Alfonso de la Nuez: Welcome to UXpeditious! A show that shares quick and efficient insights from product, User Experience, and design leaders across the tech industry.

Dana Bishop: Each interview we dive into how UX research impacts user insight; shaping the design and business strategy of some of our favorite tech tools and products.

Alfonso de la Nuez: I’m Alfonso de la Nuez, Co-CEO and Co-Founder of UserZoom.

Dana Bishop: and I’m Dana Bishop, VP of Strategic Research Partners at UserZoom.

Alfonso de la Nuez: And we’re your hosts.

Did you know that LinkedIn has 810 Million users! That’s a whole lot of users. And almost 50 million people use LinkedIn to search for jobs each week. On today’s episode, we’re talking to Kevin Newton, Manager of UX Research Practice at LinkedIn, about scaling research at a large company.

Dana Bishop: Yeah, I can’t wait! I log into LinkedIn at least once a day. I’m really looking forward to hearing how they prioritize research resources.

Alfonso: All right. Kevin, how are you?

Kevin Newton: I'm doing well. It's really good to talk to you.

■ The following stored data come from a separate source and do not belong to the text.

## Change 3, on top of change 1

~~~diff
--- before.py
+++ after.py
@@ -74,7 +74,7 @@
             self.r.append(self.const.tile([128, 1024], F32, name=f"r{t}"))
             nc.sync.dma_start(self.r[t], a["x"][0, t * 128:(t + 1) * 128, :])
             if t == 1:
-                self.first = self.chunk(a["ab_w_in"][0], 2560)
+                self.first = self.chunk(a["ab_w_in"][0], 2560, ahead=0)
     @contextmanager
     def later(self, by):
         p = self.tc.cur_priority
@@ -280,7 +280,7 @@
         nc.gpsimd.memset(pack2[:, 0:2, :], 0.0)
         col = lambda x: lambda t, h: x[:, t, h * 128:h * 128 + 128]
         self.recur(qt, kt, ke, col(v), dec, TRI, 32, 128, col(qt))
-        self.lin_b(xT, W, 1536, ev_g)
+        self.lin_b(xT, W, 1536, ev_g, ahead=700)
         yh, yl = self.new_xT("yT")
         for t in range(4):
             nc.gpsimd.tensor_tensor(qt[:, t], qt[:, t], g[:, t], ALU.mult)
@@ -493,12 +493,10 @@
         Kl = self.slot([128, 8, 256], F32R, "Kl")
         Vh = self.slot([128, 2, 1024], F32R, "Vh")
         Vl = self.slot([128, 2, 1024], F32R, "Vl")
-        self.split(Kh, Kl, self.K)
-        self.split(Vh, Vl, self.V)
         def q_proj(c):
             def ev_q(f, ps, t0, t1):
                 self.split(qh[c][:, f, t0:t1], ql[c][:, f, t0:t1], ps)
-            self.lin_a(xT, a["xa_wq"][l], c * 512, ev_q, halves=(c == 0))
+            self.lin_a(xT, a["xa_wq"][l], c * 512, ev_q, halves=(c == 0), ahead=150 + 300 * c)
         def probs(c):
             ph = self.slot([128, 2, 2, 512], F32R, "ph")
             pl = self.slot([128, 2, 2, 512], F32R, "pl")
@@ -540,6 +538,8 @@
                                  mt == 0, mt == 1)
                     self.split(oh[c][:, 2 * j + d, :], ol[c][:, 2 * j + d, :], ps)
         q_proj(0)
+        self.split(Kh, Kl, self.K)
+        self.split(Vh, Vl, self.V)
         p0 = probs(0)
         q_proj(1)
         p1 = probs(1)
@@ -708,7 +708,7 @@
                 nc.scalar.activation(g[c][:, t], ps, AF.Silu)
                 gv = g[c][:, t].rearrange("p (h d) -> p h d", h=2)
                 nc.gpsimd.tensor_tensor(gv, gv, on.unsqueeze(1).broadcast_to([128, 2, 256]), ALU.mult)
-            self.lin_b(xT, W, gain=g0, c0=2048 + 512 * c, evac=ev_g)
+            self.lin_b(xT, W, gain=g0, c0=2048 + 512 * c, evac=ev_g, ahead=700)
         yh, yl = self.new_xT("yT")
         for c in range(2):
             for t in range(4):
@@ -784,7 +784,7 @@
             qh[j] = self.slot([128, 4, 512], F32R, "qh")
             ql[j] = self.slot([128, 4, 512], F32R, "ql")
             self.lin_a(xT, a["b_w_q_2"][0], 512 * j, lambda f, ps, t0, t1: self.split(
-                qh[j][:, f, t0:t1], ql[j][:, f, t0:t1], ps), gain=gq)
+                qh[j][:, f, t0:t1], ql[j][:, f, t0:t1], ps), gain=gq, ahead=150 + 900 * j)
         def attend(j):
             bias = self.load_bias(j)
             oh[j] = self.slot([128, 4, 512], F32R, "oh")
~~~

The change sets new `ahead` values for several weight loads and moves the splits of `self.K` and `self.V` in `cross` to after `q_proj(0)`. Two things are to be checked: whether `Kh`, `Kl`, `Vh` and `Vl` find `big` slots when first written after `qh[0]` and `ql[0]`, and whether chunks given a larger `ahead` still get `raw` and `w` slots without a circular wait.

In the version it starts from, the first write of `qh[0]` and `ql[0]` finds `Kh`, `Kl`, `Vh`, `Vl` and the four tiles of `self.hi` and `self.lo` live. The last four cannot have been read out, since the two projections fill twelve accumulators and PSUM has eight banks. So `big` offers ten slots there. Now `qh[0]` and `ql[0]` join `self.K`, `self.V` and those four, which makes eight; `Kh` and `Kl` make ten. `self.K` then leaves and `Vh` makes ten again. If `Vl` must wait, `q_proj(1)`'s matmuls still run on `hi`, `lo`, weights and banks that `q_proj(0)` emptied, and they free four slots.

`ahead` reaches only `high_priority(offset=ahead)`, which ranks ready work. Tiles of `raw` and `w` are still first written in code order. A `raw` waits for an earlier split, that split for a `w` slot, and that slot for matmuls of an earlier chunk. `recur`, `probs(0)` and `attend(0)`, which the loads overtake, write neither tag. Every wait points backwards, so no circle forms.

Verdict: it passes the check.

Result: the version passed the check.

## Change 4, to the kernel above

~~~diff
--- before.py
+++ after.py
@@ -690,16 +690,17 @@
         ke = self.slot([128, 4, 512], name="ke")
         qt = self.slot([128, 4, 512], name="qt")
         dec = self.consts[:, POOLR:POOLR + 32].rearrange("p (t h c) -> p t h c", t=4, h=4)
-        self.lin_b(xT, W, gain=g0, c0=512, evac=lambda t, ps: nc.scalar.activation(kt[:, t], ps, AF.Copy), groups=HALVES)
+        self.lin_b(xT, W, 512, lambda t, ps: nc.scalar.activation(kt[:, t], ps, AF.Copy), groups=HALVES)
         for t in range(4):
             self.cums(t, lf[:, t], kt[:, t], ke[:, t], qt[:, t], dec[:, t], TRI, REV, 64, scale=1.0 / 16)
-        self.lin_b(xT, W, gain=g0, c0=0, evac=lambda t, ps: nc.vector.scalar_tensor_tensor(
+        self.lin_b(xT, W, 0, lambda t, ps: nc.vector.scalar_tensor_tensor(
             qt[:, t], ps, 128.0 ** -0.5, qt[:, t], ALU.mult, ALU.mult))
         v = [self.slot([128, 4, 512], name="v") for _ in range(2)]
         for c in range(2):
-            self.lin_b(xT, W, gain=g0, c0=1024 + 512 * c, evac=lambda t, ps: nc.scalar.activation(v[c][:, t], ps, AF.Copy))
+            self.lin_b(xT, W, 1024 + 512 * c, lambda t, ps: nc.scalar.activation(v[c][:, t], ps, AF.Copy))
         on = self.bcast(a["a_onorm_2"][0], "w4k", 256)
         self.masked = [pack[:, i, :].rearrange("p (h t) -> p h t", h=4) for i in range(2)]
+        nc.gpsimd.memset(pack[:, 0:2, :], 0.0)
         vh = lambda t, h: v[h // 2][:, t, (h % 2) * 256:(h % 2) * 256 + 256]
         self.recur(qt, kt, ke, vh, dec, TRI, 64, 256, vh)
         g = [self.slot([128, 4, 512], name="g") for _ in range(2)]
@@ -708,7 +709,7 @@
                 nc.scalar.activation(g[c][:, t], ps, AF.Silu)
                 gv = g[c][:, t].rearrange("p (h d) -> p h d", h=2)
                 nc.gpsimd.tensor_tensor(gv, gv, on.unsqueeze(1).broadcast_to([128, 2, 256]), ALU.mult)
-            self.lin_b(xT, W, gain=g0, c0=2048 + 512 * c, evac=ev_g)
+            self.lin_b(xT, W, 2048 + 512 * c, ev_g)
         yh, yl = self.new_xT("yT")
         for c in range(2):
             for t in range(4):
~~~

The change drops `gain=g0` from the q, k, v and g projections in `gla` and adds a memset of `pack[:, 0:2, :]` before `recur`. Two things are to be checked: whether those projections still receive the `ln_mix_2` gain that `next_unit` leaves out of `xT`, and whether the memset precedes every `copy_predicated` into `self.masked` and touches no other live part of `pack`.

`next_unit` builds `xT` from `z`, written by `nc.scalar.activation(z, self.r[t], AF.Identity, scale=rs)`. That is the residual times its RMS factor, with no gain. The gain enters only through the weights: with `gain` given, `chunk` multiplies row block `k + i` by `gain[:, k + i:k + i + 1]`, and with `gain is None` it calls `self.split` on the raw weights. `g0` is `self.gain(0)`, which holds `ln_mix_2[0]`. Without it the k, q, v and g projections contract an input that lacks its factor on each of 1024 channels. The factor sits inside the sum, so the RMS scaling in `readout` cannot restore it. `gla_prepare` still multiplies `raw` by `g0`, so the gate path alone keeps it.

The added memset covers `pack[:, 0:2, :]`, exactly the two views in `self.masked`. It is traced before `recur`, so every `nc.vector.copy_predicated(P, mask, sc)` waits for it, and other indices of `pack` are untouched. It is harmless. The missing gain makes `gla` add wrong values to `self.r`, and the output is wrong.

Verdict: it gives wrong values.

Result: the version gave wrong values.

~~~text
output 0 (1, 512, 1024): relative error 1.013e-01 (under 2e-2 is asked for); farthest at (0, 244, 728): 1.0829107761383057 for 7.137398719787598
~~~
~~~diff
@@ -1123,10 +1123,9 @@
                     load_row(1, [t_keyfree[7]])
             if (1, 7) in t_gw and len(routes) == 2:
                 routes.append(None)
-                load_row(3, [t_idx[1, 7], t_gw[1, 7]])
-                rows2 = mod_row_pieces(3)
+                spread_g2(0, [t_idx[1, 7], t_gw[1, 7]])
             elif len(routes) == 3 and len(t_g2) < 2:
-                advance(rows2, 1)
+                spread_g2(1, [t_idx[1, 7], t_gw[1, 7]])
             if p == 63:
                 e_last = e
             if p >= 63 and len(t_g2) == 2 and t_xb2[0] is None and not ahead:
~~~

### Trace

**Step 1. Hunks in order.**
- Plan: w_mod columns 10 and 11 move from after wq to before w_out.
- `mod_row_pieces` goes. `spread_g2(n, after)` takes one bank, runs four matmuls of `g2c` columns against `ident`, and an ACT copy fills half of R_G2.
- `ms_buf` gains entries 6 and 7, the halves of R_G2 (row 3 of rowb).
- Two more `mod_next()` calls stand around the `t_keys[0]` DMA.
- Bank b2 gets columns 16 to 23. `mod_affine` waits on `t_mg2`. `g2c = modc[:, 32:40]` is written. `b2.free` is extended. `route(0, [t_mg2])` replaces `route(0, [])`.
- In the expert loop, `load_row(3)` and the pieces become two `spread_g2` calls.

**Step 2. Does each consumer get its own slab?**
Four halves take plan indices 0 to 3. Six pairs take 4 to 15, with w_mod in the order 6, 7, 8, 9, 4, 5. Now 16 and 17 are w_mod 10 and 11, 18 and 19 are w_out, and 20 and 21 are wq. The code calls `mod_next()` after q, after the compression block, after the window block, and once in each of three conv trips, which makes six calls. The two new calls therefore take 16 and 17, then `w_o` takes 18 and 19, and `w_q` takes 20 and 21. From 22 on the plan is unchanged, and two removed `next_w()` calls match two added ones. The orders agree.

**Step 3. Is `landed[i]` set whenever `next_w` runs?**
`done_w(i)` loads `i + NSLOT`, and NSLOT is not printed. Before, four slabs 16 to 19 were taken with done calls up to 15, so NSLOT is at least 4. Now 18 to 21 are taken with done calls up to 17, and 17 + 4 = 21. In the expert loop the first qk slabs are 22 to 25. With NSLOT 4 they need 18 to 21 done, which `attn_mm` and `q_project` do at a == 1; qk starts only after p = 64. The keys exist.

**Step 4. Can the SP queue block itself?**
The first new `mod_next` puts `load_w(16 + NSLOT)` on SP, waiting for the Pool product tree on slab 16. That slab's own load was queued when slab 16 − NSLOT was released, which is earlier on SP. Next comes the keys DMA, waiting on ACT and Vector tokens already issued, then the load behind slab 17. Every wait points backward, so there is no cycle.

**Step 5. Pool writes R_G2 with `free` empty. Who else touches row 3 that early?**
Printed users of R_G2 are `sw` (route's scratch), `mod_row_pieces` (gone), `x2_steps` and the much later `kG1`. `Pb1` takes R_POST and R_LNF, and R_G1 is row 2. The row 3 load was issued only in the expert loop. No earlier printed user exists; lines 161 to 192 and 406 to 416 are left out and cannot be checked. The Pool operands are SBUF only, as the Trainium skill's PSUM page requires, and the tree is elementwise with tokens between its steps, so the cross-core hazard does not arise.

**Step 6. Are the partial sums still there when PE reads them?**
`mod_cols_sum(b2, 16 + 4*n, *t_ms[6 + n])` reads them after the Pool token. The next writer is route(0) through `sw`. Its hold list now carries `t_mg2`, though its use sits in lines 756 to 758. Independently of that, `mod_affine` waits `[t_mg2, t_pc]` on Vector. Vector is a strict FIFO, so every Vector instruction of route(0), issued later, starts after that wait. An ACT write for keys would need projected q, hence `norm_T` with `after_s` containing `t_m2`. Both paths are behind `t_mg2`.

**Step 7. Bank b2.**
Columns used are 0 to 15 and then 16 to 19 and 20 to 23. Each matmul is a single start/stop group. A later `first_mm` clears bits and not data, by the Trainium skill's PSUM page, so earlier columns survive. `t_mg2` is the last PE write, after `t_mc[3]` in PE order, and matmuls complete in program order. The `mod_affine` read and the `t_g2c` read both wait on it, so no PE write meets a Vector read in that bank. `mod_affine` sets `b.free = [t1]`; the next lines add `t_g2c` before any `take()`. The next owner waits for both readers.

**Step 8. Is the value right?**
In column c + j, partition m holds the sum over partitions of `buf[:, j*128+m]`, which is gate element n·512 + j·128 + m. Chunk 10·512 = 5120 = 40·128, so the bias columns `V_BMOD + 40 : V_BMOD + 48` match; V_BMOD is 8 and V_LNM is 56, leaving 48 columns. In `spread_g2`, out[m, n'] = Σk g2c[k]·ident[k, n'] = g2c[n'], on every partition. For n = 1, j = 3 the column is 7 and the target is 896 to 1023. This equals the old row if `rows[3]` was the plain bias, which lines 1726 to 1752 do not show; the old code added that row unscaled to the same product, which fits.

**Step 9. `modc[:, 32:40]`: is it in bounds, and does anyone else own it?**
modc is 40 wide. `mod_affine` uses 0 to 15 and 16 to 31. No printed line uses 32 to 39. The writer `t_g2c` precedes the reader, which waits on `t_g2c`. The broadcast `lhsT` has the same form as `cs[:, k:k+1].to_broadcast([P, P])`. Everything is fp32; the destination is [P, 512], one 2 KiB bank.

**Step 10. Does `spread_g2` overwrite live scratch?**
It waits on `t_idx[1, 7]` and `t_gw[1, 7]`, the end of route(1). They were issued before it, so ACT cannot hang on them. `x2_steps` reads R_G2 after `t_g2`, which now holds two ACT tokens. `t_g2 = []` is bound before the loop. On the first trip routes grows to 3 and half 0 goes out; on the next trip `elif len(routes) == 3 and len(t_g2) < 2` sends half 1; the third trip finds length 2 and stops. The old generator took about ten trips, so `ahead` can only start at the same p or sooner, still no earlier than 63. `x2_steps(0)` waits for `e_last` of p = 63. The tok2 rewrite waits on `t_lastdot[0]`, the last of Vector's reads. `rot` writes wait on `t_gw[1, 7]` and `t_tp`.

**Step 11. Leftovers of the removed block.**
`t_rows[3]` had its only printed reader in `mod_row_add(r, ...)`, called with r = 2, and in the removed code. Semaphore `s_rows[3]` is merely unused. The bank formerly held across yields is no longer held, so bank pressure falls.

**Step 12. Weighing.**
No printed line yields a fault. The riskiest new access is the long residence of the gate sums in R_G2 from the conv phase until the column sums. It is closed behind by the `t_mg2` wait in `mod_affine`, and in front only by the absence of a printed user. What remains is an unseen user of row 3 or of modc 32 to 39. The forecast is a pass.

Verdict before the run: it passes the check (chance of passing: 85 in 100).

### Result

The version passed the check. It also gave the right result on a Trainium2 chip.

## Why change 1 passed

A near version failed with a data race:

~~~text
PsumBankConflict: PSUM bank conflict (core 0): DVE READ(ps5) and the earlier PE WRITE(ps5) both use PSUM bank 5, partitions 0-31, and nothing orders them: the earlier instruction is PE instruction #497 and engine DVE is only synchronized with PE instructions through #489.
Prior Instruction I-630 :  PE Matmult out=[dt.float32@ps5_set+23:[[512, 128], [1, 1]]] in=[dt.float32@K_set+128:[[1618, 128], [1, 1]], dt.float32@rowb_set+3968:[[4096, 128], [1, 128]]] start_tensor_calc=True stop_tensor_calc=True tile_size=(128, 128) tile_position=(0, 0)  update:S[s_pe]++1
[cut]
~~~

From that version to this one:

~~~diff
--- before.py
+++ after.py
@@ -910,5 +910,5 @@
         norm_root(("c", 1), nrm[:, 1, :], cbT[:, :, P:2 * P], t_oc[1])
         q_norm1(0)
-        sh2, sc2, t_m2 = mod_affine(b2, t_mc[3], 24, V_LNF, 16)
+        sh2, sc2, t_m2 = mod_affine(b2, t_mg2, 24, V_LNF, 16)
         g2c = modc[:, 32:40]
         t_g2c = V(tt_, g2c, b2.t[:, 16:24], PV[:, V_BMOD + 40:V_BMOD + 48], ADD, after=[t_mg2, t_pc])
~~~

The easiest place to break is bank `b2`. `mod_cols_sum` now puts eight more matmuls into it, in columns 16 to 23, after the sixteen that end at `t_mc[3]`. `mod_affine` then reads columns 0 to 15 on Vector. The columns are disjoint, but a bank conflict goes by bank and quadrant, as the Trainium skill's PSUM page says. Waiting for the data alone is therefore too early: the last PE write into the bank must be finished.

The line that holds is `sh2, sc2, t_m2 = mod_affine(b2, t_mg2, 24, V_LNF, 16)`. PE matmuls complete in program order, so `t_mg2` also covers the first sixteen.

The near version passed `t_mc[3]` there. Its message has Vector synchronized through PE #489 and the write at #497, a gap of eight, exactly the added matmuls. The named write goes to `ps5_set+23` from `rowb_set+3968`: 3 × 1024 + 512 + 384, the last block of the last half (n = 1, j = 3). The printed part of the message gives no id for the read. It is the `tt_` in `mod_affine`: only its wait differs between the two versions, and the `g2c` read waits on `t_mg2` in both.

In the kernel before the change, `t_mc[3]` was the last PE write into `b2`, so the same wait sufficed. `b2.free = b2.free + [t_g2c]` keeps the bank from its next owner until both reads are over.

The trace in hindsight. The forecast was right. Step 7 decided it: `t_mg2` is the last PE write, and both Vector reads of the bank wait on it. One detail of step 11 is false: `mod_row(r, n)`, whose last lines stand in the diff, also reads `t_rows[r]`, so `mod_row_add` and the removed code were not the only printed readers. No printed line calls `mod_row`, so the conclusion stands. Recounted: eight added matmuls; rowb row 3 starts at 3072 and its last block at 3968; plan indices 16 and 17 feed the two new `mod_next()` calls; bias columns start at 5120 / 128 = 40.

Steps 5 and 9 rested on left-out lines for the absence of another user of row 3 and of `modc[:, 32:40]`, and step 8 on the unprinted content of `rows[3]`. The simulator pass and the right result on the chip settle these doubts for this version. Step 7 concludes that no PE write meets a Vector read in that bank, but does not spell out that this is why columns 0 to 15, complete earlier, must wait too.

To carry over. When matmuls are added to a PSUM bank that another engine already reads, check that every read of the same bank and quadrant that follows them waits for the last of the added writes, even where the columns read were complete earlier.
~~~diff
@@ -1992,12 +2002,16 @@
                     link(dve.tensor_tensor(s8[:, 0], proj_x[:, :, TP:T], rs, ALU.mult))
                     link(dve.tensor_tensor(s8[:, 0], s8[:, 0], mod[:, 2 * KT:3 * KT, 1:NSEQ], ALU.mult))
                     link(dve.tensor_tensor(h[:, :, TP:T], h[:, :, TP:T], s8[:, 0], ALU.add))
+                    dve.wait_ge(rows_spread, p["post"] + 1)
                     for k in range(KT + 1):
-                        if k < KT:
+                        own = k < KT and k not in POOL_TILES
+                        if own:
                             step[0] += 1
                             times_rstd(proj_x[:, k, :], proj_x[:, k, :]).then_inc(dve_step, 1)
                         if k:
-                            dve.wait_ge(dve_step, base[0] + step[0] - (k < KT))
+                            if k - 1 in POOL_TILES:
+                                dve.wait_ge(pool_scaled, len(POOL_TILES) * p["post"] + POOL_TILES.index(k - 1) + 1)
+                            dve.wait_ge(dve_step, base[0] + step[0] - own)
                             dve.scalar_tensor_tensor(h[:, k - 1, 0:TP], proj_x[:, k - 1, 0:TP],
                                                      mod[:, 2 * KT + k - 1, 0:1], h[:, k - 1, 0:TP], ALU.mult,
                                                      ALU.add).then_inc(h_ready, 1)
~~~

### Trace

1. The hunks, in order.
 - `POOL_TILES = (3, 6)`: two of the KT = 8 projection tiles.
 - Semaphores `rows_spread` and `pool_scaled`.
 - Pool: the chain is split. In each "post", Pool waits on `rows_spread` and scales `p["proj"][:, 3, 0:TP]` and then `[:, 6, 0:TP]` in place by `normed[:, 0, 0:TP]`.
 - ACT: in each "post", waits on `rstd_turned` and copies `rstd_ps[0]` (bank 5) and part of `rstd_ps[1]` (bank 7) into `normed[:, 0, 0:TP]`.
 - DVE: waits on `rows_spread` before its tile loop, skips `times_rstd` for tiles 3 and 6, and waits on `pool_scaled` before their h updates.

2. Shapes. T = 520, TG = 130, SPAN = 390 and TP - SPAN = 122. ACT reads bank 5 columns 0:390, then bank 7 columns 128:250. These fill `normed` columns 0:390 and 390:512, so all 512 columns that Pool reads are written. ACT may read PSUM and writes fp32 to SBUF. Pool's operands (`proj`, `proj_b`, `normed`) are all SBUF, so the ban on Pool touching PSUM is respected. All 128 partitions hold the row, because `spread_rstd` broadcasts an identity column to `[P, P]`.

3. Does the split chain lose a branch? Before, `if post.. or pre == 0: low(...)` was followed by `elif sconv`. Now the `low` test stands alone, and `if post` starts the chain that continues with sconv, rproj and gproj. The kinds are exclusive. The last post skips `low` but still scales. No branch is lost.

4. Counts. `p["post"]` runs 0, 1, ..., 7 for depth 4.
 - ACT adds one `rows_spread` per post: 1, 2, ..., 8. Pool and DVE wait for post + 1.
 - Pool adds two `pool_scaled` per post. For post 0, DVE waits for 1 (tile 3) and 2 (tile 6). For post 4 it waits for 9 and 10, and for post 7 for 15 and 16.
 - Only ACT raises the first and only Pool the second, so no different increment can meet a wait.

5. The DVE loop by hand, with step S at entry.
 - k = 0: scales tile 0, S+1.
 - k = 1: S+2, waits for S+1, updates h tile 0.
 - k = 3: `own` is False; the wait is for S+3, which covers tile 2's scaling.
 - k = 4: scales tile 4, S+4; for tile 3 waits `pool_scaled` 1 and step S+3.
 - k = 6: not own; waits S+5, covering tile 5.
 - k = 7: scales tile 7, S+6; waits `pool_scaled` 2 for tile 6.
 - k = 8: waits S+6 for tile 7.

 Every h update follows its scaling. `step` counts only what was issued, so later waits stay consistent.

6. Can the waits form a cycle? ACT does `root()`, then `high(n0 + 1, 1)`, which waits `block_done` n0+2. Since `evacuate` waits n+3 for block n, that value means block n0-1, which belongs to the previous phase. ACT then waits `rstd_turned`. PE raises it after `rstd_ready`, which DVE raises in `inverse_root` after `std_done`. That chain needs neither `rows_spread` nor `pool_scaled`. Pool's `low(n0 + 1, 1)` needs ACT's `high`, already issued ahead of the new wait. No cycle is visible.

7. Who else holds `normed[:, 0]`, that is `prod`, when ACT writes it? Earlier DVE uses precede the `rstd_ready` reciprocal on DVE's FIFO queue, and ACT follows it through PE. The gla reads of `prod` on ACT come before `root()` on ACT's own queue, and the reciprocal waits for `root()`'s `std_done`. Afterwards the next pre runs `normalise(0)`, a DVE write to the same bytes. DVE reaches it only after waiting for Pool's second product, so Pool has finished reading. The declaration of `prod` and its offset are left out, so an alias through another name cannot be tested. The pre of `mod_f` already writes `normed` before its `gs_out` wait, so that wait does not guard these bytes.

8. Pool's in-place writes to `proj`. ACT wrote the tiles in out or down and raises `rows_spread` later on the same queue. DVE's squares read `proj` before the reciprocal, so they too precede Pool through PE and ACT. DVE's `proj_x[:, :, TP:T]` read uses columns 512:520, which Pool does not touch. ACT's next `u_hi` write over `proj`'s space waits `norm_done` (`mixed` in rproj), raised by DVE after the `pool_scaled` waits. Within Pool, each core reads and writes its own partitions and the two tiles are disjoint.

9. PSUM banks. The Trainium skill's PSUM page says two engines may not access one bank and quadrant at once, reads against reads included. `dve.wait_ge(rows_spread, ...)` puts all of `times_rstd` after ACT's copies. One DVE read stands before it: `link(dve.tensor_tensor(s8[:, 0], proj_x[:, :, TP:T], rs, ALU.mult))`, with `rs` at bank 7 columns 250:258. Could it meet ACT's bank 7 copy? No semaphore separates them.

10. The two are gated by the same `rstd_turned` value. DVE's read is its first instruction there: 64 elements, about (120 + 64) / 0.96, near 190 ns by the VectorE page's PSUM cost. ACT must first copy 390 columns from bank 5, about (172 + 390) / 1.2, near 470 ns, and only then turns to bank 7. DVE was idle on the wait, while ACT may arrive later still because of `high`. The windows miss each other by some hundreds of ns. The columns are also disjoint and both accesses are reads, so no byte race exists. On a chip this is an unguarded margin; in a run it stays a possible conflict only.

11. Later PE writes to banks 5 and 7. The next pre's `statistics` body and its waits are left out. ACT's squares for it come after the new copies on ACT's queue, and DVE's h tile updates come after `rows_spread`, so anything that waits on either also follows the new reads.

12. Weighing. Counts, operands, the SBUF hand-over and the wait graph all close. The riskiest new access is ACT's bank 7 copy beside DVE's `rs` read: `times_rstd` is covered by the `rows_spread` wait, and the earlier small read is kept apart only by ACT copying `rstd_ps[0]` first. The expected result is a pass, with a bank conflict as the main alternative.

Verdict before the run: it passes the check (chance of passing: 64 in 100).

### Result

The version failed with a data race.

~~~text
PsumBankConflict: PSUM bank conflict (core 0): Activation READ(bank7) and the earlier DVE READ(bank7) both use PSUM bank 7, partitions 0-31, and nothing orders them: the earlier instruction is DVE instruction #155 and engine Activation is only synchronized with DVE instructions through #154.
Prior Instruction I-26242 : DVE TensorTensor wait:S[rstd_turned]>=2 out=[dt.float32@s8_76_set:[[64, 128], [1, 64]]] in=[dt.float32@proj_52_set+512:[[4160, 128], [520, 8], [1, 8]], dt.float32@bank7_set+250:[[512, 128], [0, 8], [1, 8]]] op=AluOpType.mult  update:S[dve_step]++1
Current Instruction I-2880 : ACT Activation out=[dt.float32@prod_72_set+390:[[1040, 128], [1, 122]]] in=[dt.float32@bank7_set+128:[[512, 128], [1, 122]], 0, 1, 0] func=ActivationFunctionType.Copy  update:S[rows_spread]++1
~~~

Alfonso: It's been a few years. I see that you have long hair.

Kevin: Well, the hair keeps growing, with the pandemic, the hair just keeps going.

Alfonso: That’s awesome. So can you please introduce yourself first?

Kevin: My name's Kevin Newton and I'm a Manager at LinkedIn, for the User Experience Research Team. I run a team that implements programs across the company, and so we are focused on scaling our efforts and creating impact and quantifying the user experience on a daily basis.

Dana: So you talked about scaling research. Tell us a little bit about your team and what scaling research at a large company is like, can be tough.

Kevin: I think about scaling research in two kind of main arenas, and that's scaling our efforts and then scaling our impact. And I think when we talk about scaling our efforts, we talk about empowering people who do research or people who aren't researchers, who want to talk to customers and do some research.

And through that, we're doing templates, we're doing programs that are ongoing, that we can kind of hand over a basket of goodies, like a discussion guide template, et cetera, that can empower them to do the research that they're, let's be honest, gonna do anyway.

Water always finds a way, my manager has always told me. And so we really just want to join their hand and say, "Hey, here's just some materials to help you out, since it's not your area of specialty."

Dana: I love that description, and it's so true.

Kevin: So true.

Dana: What have you learned, what's working, what maybe didn't work so much that you had to experiment?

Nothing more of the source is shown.